With a lot of big names posting their favorite players growing up over at Baseball Analysts I thought I would get in on the action. Without a doubt, my favorite player was Dale Murphy. To a Braves fan born in the early 1970s, Murphy was about the only thing good about the Braves for so many years. You had to like the guy. While the Braves may have been 20 games out of the race, I could always follow Murphy in the home run race in the newspaper. My family didn’t have cable television growing up, so whenever I was in Atlanta visiting grandparents I glued myself to the TV to watch the Braves on WTBS. (I followed much of the 1991 and 1992 seasons on the radio.) Both of my grandfathers were big Braves fans, which is where I first got the itch.

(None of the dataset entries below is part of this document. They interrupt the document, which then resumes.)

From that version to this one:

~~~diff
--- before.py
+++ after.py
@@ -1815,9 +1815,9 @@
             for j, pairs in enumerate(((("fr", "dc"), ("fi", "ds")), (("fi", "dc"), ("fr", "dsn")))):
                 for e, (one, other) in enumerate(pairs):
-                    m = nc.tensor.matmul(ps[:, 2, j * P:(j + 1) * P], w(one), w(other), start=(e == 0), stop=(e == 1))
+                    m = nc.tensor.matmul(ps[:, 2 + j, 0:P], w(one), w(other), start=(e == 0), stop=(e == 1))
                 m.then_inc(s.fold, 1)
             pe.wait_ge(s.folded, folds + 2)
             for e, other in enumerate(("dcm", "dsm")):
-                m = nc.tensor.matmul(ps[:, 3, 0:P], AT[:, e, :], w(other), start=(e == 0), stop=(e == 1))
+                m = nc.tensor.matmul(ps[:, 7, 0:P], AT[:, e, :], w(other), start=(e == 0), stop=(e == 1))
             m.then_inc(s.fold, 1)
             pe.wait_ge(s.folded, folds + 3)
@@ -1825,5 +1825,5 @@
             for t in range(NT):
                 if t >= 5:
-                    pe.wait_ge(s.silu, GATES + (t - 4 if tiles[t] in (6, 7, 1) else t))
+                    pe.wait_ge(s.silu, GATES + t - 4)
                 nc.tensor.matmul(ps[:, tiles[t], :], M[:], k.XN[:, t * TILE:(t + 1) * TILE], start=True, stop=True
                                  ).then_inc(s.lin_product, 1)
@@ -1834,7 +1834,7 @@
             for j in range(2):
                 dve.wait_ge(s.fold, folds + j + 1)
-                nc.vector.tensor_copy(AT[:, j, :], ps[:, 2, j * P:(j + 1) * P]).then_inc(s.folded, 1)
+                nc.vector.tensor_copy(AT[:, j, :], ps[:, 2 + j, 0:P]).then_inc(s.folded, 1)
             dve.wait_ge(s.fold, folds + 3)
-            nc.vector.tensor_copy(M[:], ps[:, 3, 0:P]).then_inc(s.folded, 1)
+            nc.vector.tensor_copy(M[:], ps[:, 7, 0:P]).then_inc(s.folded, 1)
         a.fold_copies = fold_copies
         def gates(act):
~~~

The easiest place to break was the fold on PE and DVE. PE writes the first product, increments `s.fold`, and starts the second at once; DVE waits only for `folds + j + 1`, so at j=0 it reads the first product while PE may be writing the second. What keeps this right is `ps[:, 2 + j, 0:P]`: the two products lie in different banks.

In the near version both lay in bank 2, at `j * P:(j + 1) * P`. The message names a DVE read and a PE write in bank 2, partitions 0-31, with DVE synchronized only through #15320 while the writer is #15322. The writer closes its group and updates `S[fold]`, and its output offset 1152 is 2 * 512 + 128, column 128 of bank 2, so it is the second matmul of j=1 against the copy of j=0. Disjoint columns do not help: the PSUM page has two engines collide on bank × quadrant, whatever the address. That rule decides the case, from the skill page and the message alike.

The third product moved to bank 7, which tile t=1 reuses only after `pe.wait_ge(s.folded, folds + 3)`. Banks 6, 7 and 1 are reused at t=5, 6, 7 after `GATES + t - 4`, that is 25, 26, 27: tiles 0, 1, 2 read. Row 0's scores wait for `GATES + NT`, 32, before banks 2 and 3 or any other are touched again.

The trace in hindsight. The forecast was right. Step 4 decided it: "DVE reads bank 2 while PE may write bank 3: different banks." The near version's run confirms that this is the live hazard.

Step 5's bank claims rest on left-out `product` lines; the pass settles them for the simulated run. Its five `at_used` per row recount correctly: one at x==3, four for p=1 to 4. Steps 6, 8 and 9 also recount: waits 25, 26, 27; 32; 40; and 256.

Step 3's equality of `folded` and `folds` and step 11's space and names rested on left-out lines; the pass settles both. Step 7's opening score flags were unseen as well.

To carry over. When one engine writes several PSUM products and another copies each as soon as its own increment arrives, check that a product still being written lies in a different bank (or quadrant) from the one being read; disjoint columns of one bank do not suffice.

My uncle Andy gave me a Braves poster that hung over my bed for most of my childhood. It featured Murphy, Bob Horner, and Glenn Hubbard. Horner was to baseball as Chris Farley was to comedy: fat guy goes boom. Hubbard was, well I just remember his being featured on that poster turning a double play, clearly valued for his defense and his constant presence in the Braves lineup.
I think I liked Murphy so much not just because he was good, but because the Braves sucked so bad while he played for them. He just looked so much better than everyone else. I mean what was the point of having this guy on the team if you were going to be so bad? And just as Don Mattingly left the Yankees right before things got better, the same happened to Murphy. Bravesnation feels a little guilt over this. I think he should be in the Hall, though I’m not convinced that it’s a bias-free belief. Maybe I’ll take some time this year to make the case.
The other player for whom I have fond memories is Jim Thome. Thome played for the AAA Charlotte Knights in 1993, so I got to watch him play when I was home from college. This was a monster team, which featured Sam Horn batting behind Thome. Manny Ramirez even made a brief appearance on the team. I think Thome hit a home run at every game I went to. It became a familiar experience to hear the crack of the bat, see the ball sail over the double-wall into a Fort Mill pasture, and Kenny Loggins “Danger Zone” blaring as he circled the bases. At the same time I was enjoying a very good Knights season, I got to see the Richmond Braves come to town with all of their future stars. In one of the games I saw Chipper Jones, Javy Lopez, Ryan Klesko, and Tony Tarasco all hit home runs.
Anyway, those are just some baseball memories of mine that I felt like sharing.